Fort Worth will get weather sensors to help guide self-driving trucks along roads

The federal government awarded Fort Worth $2 million to test weather sensors on autonomous freight truck routes.

The grant was one of 34 doled out by the U.S. Department of Transportation to cities last month as a part of its Strengthening Mobility and Revolutionizing Transportation initiative, a creation of the 2021 Bipartisan Infrastructure Law designed to modernize transportation across the country. The city hopes the new network of detectors will feed swift, precise data on road conditions to the city’s growing fleet of self-driving semitrailers.

“Weather phenomena like severe rainfall and dense fog can degrade the accuracy of critical vehicle sensors, potentially leading to inaccuracies affecting vehicle performance during hazardous road weather conditions,” the city wrote in a press release published Wednesday.

The city did not specify the exact quantity, type or placement of the sensors, nor did it outline a timeline for their installation. The city said the program would be “used at the Alliance Truck Port” — the regional trucking hub attached to the bustling air field sharing the same name.

Hundreds of millions of pounds of cargo land on and depart from the airport’s runways every year. International delivery and logistics firms, including Amazon, DHL and FedEx, set up truck depots along nearby roads nearby to route the goods across the Metroplex and beyond.
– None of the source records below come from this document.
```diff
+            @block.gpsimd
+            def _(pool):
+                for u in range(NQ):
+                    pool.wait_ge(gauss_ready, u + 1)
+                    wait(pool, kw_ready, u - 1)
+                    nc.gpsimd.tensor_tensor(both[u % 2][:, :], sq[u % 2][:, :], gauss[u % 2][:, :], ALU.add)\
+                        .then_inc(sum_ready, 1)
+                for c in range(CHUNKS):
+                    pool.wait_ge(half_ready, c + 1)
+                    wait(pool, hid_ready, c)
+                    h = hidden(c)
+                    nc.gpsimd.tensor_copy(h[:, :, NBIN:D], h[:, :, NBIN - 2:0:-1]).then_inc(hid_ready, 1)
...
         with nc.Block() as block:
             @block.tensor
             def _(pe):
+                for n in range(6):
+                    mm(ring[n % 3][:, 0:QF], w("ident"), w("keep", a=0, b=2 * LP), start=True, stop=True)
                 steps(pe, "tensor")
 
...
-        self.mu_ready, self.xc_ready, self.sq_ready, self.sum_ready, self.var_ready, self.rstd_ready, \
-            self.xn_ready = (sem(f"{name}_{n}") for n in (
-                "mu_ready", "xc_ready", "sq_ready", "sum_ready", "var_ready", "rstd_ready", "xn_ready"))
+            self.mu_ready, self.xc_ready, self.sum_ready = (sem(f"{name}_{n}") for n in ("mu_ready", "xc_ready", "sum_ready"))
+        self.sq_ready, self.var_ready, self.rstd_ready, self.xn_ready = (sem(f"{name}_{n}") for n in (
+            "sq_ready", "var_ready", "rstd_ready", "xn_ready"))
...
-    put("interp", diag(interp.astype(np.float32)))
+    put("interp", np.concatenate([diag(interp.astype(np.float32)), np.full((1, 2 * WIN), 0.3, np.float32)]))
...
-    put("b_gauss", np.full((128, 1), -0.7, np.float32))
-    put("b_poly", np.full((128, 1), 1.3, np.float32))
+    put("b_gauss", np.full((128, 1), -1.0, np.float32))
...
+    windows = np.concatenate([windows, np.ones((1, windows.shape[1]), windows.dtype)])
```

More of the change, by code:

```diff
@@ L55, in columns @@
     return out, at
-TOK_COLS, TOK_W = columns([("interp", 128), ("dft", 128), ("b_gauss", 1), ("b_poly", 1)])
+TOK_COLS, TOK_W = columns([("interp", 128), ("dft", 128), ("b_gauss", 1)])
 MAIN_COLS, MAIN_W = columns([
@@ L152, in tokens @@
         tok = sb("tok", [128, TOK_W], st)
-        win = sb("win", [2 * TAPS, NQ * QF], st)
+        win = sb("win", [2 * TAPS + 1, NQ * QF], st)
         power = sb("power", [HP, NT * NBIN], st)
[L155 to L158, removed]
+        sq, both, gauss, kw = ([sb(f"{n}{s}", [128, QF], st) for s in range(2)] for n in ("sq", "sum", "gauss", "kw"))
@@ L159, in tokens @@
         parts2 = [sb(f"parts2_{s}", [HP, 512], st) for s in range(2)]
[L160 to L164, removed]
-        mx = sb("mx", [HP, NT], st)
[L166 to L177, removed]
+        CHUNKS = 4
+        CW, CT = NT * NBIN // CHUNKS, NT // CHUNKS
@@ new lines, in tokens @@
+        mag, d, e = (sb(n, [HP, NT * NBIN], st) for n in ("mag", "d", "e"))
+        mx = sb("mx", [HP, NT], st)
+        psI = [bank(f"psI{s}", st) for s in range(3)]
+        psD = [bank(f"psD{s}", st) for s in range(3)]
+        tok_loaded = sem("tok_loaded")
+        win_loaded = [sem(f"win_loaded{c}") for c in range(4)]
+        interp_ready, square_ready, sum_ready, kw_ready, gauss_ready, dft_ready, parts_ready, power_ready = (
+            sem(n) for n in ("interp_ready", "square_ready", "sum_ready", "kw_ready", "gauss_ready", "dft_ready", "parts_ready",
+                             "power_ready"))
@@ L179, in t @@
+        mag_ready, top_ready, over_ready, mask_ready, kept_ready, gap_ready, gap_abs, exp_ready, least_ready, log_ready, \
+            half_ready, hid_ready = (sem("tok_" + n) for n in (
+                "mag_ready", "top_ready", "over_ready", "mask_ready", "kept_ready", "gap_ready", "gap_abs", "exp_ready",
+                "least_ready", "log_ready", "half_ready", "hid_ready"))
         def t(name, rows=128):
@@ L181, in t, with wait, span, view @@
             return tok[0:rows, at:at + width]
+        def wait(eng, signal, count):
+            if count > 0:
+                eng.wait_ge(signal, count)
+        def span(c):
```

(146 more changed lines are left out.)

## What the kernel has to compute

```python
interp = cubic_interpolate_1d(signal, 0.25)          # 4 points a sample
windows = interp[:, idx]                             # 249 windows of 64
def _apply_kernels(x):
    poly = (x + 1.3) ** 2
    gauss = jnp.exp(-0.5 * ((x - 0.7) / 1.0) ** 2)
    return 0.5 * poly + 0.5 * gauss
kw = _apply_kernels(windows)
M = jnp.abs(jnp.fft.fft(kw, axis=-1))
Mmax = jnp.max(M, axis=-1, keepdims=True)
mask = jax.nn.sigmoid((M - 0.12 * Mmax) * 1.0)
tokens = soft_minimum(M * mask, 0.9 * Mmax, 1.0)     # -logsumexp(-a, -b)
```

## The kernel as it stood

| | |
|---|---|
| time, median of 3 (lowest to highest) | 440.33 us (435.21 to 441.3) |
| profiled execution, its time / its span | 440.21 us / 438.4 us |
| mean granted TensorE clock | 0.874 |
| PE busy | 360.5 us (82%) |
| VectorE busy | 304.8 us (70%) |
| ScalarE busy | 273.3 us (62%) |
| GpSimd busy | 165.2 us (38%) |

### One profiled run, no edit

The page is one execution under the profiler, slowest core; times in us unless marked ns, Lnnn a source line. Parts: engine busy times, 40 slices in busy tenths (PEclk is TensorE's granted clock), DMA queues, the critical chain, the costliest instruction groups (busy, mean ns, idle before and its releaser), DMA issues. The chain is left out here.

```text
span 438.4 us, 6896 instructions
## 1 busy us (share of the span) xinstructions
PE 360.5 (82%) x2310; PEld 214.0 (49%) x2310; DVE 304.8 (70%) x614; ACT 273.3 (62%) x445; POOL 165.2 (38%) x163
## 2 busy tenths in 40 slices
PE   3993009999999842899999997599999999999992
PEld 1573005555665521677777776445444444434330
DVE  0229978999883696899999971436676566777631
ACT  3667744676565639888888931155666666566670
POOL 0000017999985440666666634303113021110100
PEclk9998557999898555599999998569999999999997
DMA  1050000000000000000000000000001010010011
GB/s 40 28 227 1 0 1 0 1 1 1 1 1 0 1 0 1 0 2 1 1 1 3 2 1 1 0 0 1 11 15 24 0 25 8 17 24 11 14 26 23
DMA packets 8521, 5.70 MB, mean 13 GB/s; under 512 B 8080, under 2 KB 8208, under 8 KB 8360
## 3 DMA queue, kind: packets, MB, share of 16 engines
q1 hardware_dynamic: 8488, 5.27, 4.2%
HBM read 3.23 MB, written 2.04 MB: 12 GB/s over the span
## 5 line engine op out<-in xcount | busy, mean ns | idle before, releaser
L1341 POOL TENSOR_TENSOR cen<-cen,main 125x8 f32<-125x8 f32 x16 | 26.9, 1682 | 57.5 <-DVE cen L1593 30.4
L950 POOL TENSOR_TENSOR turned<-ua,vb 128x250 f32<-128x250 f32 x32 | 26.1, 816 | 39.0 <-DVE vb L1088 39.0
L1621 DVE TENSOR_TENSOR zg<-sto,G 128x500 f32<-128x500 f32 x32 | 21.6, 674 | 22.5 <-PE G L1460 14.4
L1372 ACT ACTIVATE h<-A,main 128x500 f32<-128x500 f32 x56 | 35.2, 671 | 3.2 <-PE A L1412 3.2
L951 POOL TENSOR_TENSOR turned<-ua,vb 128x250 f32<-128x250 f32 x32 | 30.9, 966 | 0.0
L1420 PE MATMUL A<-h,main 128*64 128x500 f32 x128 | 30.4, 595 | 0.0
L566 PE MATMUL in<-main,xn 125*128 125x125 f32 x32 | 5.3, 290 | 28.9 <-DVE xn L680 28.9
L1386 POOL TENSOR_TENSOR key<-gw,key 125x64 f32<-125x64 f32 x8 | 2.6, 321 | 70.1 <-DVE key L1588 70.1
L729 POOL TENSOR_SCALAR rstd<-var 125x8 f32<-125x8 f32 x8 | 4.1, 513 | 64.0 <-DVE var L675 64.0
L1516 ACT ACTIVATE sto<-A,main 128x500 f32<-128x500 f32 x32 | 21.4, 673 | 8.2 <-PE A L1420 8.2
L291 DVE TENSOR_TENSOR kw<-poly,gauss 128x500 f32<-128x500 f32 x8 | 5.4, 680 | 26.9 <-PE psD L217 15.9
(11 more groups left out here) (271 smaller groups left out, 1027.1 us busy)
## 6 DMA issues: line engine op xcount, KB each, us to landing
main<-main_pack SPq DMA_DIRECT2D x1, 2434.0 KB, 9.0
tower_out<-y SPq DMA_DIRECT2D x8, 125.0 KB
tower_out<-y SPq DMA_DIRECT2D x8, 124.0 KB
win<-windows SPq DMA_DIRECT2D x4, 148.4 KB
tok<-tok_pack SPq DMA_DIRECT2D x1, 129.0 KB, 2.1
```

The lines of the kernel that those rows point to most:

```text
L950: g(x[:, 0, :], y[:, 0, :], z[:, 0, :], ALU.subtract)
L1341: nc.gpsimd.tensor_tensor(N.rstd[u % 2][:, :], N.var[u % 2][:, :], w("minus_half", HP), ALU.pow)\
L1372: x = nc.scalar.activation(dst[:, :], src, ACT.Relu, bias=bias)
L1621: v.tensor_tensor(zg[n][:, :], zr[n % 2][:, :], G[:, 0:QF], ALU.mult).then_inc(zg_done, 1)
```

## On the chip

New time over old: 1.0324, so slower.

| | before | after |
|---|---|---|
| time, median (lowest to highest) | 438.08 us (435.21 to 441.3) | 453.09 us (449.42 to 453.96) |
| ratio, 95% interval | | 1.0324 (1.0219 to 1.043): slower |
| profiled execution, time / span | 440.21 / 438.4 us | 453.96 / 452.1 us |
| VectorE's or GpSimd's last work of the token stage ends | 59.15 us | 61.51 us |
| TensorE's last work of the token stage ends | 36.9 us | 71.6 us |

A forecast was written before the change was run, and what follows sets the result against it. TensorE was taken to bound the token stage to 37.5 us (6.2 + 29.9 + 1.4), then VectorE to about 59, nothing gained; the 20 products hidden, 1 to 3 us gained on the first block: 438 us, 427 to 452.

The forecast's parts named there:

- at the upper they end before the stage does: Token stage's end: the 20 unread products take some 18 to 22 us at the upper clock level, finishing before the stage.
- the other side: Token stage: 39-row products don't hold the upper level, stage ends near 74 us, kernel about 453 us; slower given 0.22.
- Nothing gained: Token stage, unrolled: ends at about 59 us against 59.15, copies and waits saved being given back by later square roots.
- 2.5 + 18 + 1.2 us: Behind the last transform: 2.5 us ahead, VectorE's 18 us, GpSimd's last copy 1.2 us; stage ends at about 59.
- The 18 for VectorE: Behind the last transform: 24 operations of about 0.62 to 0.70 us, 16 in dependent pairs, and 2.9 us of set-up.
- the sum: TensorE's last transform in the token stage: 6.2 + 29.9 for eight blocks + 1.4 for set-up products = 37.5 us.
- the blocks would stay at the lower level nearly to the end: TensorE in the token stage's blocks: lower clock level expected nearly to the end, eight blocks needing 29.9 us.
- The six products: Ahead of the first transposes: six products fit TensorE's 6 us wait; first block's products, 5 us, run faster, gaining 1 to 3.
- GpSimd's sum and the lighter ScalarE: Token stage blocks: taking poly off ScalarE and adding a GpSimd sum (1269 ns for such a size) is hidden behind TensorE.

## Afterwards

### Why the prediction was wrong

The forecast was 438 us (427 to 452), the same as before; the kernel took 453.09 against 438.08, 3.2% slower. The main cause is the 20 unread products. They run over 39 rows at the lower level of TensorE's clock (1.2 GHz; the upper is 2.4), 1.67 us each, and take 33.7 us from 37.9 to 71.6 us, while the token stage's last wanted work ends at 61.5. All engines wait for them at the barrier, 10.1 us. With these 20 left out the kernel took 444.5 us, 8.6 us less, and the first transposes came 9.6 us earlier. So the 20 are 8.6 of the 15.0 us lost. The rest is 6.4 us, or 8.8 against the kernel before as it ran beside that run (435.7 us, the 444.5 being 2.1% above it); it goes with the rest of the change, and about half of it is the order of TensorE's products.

Alliance has positioned itself as a hub for autonomous trucking in recent years. Firms specializing in driverless transportation like Gatik and TuSimple have set up shop in the zone. Trucks capable of turning, merging, and cruising on their own (with the supervision of a driver) already rumble along North Texas freeways. Experts expect autonomous fleet sizes to grow in the coming decades, as technology refines and corporations cut costs.

Helping autonomous trucks better assess road conditions is essential to ensuring their safe and efficient operation, the city says. It footnoted its announcement for the sensor program with a blurb about the 133-vehicle Interstate 35W pileup in 2021 that killed six people.

“Notably, many of the 18-wheelers involved were fully loaded and headed to the Intermodal Truck Depot at Perot Field Fort Worth Alliance Airport for regional distribution,” the city wrote. “This disaster could have been avoidable if the appropriate weather sensors had been in place to warn drivers of the impending danger.”